喜界島で発生が確認されたサトウキビ黒穂病(町農業振興課提供)
県病害虫防除所は、一部のサトウキビ畑で黒穂病が発生し、被害拡大が懸念されるとして病害虫発生予報注意報を出したが、奄美地域で他よりも発生(発病)率が高く、多発生ほ場が確認されているのが喜界島。感染している発病株を放置すると被害が拡大することから、蔓延(まんえん)防止へ町は飛散を防ぐ取り組みをしての早急な抜き取りを生産者に呼び掛けている。
感染した場合、罹病(りびょう)茎は健全茎よりも茎が細くなり、節間が伸びて徒長し、先端部に黒いむち状のもの(鞭状物でいわゆる黒穂)を形成するのが特徴。生育に異常が生じることから、製糖原料として重要な品質が低下し、収量も落ちる。
町農業振興課によると、今月に入っての沖永良部島での発生確認を受けて14~17日に島内のサトウキビほ場を調査。50か所を対象にしたところ11か所で発生を確認したもので、小野津地区や嘉鈍地区を中心に発生しているという。多発生ほ場(発病率4・0~6・0%)が確認されている要因について、同課は「昨年発生した所、それ以前に発生した所で引き続き確認されていることから、病原菌が残り多発生につながっているのではないか」と推測する。町は昨年も6月に防災行政無線を通して黒穂病の発生確認を放送し、防除対策の周知に取り組んだ。

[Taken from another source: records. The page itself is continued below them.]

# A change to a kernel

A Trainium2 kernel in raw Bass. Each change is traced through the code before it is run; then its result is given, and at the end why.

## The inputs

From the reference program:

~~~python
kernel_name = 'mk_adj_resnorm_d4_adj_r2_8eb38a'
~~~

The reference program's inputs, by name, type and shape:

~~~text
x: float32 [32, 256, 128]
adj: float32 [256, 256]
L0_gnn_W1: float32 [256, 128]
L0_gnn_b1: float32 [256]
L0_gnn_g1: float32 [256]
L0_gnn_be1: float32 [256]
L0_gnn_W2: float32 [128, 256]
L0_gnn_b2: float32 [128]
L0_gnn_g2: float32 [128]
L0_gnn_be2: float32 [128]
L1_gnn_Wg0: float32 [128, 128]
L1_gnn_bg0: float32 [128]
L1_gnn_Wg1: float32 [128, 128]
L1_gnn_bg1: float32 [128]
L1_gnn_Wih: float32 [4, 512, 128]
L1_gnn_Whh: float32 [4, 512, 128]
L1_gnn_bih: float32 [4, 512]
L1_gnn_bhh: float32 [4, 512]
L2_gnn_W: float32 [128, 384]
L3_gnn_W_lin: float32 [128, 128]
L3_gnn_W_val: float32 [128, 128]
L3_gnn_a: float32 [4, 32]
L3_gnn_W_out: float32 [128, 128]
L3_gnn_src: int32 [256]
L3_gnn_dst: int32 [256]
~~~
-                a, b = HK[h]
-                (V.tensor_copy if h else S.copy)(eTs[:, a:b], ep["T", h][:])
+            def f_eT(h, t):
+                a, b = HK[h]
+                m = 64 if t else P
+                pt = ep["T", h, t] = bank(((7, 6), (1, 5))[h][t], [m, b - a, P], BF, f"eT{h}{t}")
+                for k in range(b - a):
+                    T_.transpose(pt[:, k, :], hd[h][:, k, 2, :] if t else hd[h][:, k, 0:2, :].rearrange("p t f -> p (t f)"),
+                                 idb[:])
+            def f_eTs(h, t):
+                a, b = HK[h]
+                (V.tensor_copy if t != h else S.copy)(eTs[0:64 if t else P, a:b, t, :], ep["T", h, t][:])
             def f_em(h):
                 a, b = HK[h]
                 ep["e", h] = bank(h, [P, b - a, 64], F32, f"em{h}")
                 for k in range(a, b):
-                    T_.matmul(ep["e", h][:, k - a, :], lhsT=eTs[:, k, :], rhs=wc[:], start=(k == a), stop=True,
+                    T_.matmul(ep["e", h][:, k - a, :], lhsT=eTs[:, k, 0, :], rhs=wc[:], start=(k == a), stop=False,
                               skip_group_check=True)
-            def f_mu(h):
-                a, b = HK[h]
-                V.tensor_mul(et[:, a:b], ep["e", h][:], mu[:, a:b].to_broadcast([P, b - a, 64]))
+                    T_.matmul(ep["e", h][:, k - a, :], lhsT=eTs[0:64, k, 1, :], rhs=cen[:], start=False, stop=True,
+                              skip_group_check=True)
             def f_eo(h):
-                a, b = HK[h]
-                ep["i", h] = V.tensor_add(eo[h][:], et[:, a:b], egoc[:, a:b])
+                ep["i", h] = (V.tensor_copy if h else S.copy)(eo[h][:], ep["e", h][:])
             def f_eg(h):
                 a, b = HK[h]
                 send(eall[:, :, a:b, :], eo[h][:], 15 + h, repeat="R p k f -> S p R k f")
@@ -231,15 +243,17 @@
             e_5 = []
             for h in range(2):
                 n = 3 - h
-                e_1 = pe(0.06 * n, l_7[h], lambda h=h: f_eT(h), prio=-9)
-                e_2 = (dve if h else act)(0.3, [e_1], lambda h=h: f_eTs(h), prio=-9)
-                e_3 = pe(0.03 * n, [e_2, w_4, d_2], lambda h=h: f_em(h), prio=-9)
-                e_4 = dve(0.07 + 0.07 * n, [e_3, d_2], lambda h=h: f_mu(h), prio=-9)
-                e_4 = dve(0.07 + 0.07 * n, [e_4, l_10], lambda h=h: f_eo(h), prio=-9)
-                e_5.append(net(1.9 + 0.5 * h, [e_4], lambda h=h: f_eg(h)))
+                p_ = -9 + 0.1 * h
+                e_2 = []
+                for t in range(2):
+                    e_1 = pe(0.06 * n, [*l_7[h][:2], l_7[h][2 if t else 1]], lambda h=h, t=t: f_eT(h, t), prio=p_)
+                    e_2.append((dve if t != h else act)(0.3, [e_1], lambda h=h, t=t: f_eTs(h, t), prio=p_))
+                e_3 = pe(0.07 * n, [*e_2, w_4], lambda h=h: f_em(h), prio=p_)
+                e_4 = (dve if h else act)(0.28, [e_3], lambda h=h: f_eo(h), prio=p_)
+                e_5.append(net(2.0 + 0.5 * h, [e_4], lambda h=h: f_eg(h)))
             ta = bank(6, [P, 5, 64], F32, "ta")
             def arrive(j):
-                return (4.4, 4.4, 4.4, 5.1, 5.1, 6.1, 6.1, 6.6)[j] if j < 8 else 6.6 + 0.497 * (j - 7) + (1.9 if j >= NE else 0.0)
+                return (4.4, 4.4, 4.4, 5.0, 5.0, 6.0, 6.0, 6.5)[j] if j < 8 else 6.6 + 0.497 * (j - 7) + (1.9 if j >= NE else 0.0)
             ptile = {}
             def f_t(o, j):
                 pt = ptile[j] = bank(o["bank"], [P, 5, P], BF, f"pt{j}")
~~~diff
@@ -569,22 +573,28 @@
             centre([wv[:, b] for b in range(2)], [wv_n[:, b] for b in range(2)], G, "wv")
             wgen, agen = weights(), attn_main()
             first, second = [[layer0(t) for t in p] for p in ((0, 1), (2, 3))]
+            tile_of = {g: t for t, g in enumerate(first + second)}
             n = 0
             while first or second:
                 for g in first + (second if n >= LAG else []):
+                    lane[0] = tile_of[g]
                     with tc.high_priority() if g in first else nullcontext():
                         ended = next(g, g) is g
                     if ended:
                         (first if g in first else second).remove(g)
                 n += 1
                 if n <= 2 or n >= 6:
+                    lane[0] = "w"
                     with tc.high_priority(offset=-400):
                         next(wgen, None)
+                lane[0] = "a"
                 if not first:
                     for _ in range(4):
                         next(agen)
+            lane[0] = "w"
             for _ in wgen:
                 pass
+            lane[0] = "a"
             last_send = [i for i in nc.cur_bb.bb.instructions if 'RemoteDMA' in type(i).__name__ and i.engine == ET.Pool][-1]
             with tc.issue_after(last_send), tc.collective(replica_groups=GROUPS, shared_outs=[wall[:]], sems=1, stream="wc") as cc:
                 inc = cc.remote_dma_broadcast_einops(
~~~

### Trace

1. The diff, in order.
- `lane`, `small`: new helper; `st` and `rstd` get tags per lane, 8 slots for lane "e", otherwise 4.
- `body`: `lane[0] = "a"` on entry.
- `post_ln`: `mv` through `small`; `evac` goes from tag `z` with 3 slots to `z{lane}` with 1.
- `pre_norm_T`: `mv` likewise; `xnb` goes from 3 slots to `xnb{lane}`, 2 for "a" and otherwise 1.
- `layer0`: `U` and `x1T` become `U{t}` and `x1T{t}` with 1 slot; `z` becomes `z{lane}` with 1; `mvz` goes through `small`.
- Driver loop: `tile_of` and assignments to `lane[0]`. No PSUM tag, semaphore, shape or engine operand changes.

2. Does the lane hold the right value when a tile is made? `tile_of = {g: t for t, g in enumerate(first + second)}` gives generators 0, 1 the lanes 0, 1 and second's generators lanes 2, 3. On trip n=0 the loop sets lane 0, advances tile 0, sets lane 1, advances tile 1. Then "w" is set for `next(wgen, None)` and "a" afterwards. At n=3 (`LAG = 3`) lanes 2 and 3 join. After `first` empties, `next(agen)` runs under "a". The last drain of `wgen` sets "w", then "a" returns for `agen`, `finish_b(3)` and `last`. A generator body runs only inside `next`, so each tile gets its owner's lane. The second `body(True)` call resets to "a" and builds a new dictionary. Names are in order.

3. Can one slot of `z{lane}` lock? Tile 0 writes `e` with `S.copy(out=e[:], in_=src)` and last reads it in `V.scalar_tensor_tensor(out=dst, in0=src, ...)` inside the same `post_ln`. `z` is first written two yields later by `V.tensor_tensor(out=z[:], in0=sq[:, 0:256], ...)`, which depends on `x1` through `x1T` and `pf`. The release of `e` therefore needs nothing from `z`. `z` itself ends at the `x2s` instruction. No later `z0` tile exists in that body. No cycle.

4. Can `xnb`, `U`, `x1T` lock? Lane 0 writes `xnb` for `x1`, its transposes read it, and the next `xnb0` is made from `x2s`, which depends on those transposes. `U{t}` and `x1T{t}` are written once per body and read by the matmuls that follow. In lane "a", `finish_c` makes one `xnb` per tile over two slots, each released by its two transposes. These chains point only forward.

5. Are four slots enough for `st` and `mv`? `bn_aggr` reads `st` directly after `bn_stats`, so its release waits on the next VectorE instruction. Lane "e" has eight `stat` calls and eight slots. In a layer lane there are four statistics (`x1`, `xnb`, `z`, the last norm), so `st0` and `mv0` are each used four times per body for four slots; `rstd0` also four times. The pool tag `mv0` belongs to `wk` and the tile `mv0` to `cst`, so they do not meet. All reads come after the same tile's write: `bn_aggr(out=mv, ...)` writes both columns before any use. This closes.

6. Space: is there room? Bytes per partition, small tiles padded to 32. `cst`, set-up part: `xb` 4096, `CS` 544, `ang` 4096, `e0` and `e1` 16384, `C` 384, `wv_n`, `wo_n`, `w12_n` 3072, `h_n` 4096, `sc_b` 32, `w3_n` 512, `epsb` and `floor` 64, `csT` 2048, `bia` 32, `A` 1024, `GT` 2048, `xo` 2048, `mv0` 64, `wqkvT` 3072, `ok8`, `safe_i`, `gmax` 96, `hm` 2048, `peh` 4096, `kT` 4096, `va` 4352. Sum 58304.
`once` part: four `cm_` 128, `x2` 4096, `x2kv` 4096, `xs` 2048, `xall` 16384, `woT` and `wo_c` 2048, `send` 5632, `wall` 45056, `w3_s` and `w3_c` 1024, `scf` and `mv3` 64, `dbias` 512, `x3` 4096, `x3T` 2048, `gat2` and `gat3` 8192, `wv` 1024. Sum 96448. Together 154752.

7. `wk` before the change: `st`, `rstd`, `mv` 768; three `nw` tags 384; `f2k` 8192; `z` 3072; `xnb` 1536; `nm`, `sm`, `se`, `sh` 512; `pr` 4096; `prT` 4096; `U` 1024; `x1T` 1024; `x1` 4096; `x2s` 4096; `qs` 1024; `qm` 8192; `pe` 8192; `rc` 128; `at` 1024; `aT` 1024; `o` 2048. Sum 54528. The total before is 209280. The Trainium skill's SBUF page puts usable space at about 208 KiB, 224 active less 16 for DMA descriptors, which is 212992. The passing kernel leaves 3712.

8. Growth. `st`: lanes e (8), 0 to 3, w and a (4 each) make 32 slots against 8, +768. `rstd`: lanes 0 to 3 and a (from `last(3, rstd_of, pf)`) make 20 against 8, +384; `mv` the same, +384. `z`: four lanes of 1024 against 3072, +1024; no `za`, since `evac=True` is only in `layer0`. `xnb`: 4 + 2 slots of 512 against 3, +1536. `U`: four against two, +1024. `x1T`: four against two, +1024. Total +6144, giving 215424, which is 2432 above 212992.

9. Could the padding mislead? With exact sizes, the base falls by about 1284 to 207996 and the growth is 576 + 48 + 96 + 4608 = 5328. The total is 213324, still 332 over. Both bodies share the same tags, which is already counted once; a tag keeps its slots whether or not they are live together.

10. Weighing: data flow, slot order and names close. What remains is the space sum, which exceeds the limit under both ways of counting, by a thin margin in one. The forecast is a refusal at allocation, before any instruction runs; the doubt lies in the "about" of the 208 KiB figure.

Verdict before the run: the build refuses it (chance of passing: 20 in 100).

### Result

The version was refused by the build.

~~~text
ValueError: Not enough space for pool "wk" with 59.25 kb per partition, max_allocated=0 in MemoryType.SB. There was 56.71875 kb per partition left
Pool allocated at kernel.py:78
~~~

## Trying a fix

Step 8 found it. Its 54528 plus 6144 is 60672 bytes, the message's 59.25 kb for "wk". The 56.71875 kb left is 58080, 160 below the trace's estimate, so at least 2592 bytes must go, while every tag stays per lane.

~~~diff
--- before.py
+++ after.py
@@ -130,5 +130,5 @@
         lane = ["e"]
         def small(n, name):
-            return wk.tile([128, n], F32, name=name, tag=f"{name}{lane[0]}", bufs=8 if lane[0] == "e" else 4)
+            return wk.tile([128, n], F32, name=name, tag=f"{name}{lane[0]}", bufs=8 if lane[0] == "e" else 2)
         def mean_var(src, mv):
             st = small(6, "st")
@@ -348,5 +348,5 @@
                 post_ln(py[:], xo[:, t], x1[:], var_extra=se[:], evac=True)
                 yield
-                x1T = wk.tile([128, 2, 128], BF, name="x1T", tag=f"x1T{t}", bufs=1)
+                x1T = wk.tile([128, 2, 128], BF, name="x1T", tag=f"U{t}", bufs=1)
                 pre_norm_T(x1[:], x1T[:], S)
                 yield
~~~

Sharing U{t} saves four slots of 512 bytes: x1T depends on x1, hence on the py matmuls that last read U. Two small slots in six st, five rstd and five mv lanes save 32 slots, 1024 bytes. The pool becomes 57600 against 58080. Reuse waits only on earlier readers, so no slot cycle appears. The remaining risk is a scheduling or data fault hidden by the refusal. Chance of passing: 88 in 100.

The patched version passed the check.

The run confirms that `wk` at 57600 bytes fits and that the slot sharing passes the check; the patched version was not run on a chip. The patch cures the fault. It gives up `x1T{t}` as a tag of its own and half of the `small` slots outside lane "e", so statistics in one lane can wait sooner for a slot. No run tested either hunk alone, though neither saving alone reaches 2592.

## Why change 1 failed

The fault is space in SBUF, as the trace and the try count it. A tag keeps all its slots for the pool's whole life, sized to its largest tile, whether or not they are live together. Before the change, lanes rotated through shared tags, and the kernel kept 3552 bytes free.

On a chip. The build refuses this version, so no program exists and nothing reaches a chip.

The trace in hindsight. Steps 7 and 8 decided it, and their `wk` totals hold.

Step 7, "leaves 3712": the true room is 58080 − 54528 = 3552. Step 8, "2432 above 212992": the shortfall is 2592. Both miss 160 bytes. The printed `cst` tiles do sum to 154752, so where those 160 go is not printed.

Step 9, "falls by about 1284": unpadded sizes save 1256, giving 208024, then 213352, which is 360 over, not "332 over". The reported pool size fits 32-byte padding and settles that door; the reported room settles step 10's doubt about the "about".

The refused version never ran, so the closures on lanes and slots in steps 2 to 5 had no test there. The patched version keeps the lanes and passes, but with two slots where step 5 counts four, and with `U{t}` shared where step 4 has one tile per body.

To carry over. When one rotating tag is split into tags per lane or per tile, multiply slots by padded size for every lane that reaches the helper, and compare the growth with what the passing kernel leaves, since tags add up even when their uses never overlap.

健全な茎に病原菌が感染する蔓延防止へ改めて取り組みを求めているのが防除対策。感染した発病株を見つけたら胞子の飛散を防ぐため、「キビの梢頭(しょうとう)部をビニール袋で覆い株を抜き取った後、焼却処分」する方法がある。黒穂病に有効な農薬などはない。町農業振興課は「製糖工場の生和糖業など関係機関と連携して防除取り組みの徹底を図っている。梅雨入りし22日はまとまった雨量があった。抜き取りをせず放置すると雨水によって病原菌の胞子が拡散することから、防除対策が進められているか定期的にほ場を巡回するなど注視していきたい」としている。